株というのは安く買って高く売らなければ利益にならない。

わざわざ高く買って上昇させ、その後、高値を維持するために買い支えるようなことをしていれば後で必ず大変なことになる。

昔からそういうことをしていたようだが、今もまた同じことをしている。

本当に強い銘柄であればそのような仕掛けや相場操縦などをする必要はないが、正当な理由なく暴騰している銘柄というのは、それだけ弱い銘柄だからこそ相場操縦の対象にされている。

バブルで上昇した資産にも、実力を伴う銘柄とミーム株のような銘柄がある。

ミーム株の場合は、面白がって参加していた者がいなくなって元の水準まで戻ってからは、もう爆発的な上昇になることはない。

チャートだけで株式市場を見ているとすぐに騙されるため、歴史を見る上で参考にすることはあっても、分析で利用することはしない方がいいように思える。

 

今はゴールドが上昇しているのにドルも上昇している。

また、ゴールドを好む者は株式を嫌い、株式を好む者はゴールドを嫌うが、それらも両方とも上昇している。

実物資産はゴールド以外にも、一部で不動産価格も上昇しているし、高級機械式腕時計なども上昇していた。
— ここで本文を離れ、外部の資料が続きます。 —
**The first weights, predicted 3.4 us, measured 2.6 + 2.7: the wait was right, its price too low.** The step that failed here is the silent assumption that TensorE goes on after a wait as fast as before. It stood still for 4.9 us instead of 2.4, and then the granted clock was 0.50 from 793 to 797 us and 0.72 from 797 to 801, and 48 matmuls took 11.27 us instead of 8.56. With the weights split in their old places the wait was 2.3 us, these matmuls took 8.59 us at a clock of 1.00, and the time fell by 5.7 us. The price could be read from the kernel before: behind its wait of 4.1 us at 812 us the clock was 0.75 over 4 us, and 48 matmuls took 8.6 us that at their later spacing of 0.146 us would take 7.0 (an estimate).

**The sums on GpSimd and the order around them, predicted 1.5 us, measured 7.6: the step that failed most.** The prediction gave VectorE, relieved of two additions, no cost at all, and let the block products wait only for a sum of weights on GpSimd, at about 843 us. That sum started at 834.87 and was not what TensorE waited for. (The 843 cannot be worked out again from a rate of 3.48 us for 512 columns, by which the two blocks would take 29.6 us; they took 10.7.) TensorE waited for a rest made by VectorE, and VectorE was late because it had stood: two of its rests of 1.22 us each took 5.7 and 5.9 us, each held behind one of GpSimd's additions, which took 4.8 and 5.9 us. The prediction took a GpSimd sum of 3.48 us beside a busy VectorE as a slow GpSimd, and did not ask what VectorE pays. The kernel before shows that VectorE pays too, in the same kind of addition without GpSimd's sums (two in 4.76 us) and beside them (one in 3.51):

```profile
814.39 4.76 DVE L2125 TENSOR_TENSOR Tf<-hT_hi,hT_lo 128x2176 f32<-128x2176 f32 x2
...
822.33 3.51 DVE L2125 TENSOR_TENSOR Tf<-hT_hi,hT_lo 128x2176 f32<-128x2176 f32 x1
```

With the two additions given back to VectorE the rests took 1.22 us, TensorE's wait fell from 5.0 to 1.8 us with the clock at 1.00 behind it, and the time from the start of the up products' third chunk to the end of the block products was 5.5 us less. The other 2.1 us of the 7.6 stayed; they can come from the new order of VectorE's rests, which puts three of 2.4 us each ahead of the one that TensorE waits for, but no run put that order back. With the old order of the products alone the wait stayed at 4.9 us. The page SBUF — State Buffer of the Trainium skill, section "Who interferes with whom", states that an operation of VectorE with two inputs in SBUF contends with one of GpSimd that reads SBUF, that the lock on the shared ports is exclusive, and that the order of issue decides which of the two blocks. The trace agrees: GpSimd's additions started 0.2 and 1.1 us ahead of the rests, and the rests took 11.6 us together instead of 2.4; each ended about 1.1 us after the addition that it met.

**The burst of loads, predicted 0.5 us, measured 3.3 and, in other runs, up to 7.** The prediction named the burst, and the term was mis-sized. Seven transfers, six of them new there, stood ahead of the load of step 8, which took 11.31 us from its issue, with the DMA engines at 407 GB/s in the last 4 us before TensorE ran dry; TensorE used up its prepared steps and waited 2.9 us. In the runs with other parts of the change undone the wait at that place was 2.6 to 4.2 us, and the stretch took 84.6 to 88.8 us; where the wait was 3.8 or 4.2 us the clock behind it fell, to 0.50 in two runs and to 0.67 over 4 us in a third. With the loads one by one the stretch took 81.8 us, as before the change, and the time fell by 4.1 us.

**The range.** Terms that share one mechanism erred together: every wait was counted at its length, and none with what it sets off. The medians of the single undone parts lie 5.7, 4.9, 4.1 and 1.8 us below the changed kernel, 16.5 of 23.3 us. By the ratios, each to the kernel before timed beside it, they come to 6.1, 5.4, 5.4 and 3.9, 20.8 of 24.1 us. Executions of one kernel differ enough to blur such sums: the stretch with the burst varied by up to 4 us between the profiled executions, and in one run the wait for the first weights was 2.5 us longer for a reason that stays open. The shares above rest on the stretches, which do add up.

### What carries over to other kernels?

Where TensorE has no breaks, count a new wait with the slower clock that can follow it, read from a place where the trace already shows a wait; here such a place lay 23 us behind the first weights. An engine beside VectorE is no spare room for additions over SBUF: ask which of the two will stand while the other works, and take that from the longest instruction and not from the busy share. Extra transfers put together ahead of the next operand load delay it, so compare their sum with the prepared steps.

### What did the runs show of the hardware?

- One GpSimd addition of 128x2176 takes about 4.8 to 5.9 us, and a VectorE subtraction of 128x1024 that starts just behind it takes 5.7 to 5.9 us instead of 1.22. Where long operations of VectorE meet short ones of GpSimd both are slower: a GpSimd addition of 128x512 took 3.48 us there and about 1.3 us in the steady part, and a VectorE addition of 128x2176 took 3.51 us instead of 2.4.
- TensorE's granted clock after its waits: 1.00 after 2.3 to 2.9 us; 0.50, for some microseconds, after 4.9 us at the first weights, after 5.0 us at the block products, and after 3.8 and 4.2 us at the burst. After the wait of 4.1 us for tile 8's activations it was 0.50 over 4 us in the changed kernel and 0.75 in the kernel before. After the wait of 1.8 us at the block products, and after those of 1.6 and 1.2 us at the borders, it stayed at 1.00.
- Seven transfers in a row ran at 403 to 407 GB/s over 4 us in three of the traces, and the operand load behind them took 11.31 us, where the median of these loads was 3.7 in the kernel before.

(商業用不動産に関しては欧米を中心に壊滅状態になっている)

スイス高級時計、「輝かしい」ブームにお別れ-消費者心理に変化 - Bloomberg

24年路線価は2.3%上昇、3年連続プラス 人流回復と観光需要で=国税庁 - Reuters

マンション価格上昇率、東京・大阪が世界首位- 日本経済新聞

暗号資産、銅やカカオなどの商品なども上昇していた。

なぜエブリシング・バブルが発生したのかというと、日本の超低金利政策とアメリカの急激な利上げによって誘導されている円キャリートレードが主な原因だが、恐らくアメリカの都合でそうなったのだろう。

円キャリートレードは約20兆ドル(約3000兆円)規模にまで膨らんでいる。

日本を滅ぼす20兆ドルの円キャリートレード!? - トウシル

本来であればゴールド、不動産といった実物資産の価格だけが上昇するべき時なのに、アメリカでは大統領選や金融機関などの都合でAI関連銘柄を牽引役にして株高を演出し、日本ではわけもなく積極的に「投資を」といった流れで預金口座から証券口座への資金移動を促し、バブルになった。(円安バブルにもなっている)
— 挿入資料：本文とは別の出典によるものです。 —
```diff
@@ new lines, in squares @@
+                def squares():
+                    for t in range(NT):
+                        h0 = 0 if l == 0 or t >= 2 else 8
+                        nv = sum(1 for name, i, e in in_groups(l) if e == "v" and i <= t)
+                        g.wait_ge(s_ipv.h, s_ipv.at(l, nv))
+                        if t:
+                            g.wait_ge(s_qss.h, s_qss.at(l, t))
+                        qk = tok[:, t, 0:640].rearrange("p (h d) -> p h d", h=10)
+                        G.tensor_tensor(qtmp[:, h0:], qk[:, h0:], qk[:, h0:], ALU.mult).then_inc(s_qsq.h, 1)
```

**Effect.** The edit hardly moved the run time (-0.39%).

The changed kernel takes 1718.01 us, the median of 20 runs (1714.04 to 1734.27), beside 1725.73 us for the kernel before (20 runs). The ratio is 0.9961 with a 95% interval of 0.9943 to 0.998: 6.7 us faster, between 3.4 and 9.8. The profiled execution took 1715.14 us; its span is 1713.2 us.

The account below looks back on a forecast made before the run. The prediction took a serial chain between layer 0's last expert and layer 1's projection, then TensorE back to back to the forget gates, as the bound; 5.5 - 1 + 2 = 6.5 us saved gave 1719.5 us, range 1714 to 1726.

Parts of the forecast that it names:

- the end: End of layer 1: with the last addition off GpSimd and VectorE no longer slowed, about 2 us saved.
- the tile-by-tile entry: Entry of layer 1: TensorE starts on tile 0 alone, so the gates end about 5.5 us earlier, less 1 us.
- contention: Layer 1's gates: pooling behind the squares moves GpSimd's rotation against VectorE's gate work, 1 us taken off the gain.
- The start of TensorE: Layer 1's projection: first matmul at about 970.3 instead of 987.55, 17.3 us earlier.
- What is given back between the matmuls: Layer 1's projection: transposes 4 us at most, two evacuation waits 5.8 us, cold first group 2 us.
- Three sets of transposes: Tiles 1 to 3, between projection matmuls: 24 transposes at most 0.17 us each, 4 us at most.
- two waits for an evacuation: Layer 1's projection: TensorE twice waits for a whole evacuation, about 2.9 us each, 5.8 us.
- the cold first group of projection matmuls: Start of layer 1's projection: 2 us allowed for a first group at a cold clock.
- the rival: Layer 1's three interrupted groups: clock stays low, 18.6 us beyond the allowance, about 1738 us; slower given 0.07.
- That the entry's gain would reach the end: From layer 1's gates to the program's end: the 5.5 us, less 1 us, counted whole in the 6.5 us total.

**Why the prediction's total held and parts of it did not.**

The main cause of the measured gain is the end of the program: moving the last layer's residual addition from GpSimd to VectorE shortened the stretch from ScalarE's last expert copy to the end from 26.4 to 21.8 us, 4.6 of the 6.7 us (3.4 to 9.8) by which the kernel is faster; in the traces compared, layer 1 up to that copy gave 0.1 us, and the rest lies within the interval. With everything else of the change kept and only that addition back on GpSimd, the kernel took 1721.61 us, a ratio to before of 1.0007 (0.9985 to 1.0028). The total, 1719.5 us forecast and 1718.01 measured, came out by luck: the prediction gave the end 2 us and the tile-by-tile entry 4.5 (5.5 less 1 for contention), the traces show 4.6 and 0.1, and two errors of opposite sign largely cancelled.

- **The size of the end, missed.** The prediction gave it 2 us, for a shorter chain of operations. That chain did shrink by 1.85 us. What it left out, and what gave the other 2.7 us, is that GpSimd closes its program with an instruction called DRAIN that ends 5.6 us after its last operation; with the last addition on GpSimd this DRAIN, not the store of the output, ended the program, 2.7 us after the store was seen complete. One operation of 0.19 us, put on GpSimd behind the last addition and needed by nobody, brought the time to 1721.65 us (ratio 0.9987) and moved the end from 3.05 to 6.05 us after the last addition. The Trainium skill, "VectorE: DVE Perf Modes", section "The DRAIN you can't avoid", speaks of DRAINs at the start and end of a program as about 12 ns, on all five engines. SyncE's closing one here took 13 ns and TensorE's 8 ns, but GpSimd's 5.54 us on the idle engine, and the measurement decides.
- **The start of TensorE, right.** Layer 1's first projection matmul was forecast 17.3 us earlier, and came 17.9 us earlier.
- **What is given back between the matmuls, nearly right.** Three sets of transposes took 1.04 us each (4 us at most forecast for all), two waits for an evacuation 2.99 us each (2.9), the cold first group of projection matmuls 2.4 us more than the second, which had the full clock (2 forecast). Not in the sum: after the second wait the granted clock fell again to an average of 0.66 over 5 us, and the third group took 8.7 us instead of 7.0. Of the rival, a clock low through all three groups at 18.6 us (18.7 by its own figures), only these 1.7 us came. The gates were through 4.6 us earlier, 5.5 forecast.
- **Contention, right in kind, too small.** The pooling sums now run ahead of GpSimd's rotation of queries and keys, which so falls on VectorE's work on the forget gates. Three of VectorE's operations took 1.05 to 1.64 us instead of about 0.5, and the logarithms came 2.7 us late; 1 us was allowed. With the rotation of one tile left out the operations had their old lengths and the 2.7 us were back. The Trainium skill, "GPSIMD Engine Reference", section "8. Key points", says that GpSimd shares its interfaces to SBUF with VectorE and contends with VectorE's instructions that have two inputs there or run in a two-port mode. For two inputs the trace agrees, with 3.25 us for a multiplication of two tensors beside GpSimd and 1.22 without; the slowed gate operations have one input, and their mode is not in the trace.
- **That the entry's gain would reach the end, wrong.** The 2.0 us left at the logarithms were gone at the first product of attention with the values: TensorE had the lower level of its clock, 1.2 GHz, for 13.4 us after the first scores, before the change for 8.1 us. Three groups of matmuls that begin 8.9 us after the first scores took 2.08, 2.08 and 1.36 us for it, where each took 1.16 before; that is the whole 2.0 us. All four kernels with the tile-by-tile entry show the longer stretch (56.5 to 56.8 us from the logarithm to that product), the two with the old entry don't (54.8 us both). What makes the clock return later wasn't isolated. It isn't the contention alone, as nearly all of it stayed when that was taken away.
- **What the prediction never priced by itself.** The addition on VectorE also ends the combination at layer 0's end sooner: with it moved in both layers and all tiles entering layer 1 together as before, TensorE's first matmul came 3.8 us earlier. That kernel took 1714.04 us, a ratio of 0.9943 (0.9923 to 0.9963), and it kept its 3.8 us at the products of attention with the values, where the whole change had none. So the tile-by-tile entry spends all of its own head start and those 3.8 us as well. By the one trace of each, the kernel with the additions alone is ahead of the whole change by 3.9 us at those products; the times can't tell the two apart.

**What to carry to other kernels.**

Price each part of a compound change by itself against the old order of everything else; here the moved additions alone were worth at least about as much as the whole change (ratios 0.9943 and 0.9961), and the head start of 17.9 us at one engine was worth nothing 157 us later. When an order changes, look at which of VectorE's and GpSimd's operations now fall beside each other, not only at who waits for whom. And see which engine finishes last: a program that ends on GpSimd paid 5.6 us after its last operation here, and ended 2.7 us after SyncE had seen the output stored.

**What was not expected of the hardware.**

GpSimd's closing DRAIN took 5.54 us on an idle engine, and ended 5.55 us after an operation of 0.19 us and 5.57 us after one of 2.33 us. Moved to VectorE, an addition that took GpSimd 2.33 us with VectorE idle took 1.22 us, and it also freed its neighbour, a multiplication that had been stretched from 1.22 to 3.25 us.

つまり、化けの皮を被っているのはドルと株式の方であり、ゴールドの方ではない。(日本のバブルは日銀の都合で発生させた可能性もある)

 

既に円の投機的ネットポジションは歴史的な水準に達しており、かつて2007年に記録した18万枚に匹敵する売り越しになっている。

これも「円売りバブル」と言われていて、2007年に円売りバブルになった時はサブプライムショックによってバブルが崩壊し、一転して円買い方向になり、2007年6月には1ドル124円だったのが2008年3月には1ドル95円まで円高が進行し、2010年10月には1ドル80円になった。

さらに、2011年3月の東日本大震災で1ドル76円まで円高は進んだ。

2007年当時と比べて、今のドルは割高になっているために円売りバブルにはなりづらいのではないかと言われていたが、実際にはドルが割高であるにもかかわらず円売りポジションは拡大し続け、為替レートとしても、ポジションサイズとしても天井が意識される水準になっている。

現時点でエブリシング・バブルは崩壊しつつあり、まだバブル崩壊していないのは為替、株式、不動産、暗号資産だが、これらはいずれも今年の後半から来年にかけて暴落する可能性が高い。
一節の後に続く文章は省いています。